Hace apenas unos años, en septiembre de 2023, Miguel Díaz-Canel subía a la tribuna de Naciones Unidas y pronunciaba solemnemente que Cuba asumía con “responsabilidad y seriedad” la Agenda 2030 y el compromiso de “no dejar a nadie atrás”.
En su discurso, el gobernante designado por el general (r) Raúl Castro insistía en que la isla trabajaba por un desarrollo económico con equidad, capaz de elevar la calidad de vida de la población.

“Lo que se necesita, de manera imperiosa, es la voluntad política para que realmente "nadie quede atrás" y vencer una de las crisis más complejas que haya experimentado la humanidad en la historia moderna. Ese sería nuestro mejor aporte al futuro común que necesitamos construir juntos”, dijo Díaz-Canel.
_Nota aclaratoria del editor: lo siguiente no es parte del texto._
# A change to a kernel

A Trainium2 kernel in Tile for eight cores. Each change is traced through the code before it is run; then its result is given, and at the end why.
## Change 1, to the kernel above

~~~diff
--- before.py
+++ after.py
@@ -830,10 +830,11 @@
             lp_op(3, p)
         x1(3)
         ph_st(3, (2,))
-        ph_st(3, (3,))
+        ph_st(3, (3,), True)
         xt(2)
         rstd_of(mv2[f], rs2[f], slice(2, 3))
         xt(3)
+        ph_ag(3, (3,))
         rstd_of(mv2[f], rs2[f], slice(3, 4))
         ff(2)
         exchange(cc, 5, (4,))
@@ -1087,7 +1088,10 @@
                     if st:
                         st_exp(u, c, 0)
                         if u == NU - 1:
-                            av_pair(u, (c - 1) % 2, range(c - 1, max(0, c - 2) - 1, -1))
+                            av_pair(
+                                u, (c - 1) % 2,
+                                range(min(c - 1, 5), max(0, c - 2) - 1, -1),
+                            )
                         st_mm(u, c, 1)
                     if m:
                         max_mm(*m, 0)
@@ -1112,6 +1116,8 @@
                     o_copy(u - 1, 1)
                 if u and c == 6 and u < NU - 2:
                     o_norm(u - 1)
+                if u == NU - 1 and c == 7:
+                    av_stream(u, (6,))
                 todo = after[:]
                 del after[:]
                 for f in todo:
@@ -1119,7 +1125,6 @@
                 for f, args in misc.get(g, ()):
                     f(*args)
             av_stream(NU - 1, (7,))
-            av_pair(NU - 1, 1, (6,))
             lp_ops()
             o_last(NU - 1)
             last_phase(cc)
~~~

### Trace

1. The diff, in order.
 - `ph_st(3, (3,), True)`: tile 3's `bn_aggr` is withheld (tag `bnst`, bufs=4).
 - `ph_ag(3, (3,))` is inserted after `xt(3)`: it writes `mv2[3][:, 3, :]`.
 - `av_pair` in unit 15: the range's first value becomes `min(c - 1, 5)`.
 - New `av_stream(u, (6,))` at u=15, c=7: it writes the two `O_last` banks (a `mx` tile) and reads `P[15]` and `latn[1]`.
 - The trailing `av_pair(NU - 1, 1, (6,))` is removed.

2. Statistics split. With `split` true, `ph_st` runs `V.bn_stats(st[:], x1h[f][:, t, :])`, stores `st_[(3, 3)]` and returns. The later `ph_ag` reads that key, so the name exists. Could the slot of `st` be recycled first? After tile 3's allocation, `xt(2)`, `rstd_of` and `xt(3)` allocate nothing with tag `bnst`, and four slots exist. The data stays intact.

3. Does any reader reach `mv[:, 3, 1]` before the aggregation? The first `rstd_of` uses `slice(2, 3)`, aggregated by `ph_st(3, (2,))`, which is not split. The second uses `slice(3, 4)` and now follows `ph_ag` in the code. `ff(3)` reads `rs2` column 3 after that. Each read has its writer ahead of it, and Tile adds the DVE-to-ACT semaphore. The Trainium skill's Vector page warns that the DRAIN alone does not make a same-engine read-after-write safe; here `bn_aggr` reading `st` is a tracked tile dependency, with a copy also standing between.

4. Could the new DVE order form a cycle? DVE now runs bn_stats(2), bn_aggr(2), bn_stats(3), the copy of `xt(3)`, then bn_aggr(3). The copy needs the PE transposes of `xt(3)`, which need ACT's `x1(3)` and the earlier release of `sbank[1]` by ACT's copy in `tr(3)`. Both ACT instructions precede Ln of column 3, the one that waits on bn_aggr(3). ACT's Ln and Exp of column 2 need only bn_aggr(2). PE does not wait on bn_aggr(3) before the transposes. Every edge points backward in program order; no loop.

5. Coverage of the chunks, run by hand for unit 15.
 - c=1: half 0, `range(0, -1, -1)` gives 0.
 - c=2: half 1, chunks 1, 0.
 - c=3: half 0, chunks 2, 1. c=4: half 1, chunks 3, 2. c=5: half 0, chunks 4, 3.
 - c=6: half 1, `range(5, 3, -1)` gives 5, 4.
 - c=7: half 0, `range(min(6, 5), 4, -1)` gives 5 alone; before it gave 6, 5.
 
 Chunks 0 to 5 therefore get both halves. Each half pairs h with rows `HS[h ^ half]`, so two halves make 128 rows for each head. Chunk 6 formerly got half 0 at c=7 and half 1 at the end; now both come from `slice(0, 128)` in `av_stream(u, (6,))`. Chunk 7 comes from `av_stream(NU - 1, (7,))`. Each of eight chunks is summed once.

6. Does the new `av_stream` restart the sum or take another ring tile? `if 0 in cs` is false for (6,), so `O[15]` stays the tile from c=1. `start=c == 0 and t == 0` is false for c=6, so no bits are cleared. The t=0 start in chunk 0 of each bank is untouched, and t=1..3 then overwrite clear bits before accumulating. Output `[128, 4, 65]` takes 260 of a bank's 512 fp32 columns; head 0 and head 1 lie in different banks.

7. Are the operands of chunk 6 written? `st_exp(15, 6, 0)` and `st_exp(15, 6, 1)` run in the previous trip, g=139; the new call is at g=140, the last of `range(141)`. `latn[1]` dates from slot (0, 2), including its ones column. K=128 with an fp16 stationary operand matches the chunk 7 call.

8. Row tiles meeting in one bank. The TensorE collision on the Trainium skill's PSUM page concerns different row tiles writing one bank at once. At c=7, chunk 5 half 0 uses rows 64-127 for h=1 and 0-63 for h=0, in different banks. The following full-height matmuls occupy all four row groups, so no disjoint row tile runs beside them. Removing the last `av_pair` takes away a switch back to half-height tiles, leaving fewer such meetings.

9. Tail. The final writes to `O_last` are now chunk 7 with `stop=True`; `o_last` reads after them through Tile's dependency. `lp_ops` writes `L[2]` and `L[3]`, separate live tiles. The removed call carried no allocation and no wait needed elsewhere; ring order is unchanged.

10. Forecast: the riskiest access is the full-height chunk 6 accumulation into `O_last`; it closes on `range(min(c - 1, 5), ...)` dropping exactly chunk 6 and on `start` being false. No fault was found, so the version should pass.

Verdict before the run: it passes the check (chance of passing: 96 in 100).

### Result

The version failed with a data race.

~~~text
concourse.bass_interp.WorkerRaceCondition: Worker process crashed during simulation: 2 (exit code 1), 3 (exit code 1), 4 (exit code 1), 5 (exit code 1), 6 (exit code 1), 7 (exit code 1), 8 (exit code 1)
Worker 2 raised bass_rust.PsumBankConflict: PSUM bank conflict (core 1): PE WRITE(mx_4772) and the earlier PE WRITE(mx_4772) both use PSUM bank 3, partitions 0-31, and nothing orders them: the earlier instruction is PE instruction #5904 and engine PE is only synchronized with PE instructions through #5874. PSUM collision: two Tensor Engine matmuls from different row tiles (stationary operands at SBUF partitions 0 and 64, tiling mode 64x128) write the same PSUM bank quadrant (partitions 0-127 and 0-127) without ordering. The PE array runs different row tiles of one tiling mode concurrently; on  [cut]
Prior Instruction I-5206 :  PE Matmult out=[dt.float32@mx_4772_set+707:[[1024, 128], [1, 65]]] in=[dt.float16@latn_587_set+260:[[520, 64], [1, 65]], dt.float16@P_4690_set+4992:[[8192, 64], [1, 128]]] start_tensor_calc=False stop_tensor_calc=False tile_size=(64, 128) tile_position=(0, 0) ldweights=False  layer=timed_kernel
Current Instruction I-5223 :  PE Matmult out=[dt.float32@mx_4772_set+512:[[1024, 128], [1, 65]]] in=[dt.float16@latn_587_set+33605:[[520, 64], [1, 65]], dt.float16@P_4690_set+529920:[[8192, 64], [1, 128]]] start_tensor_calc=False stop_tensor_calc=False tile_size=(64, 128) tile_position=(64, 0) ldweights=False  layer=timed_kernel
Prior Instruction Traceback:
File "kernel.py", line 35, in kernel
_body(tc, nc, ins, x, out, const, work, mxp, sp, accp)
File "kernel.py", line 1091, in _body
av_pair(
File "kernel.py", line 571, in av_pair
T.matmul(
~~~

Hoy, tras la revelación de que el conglomerado militar GAESA acumula más de 18,000 millones de dólares en activos líquidos, esa promesa no es más que un sarcasmo cruel: el régimen cubano no solo ha dejado atrás a la mayoría de sus ciudadanos, sino que ha normalizado la pobreza como parte estructural de su modelo.
El espejismo del discurso oficial
El castrismo ha perfeccionado un doble registro en su narrativa. Por un lado, recurre al lenguaje grandilocuente en foros internacionales: compromisos con la equidad, defensa de los derechos sociales, voluntad de “proteger a los vulnerables”.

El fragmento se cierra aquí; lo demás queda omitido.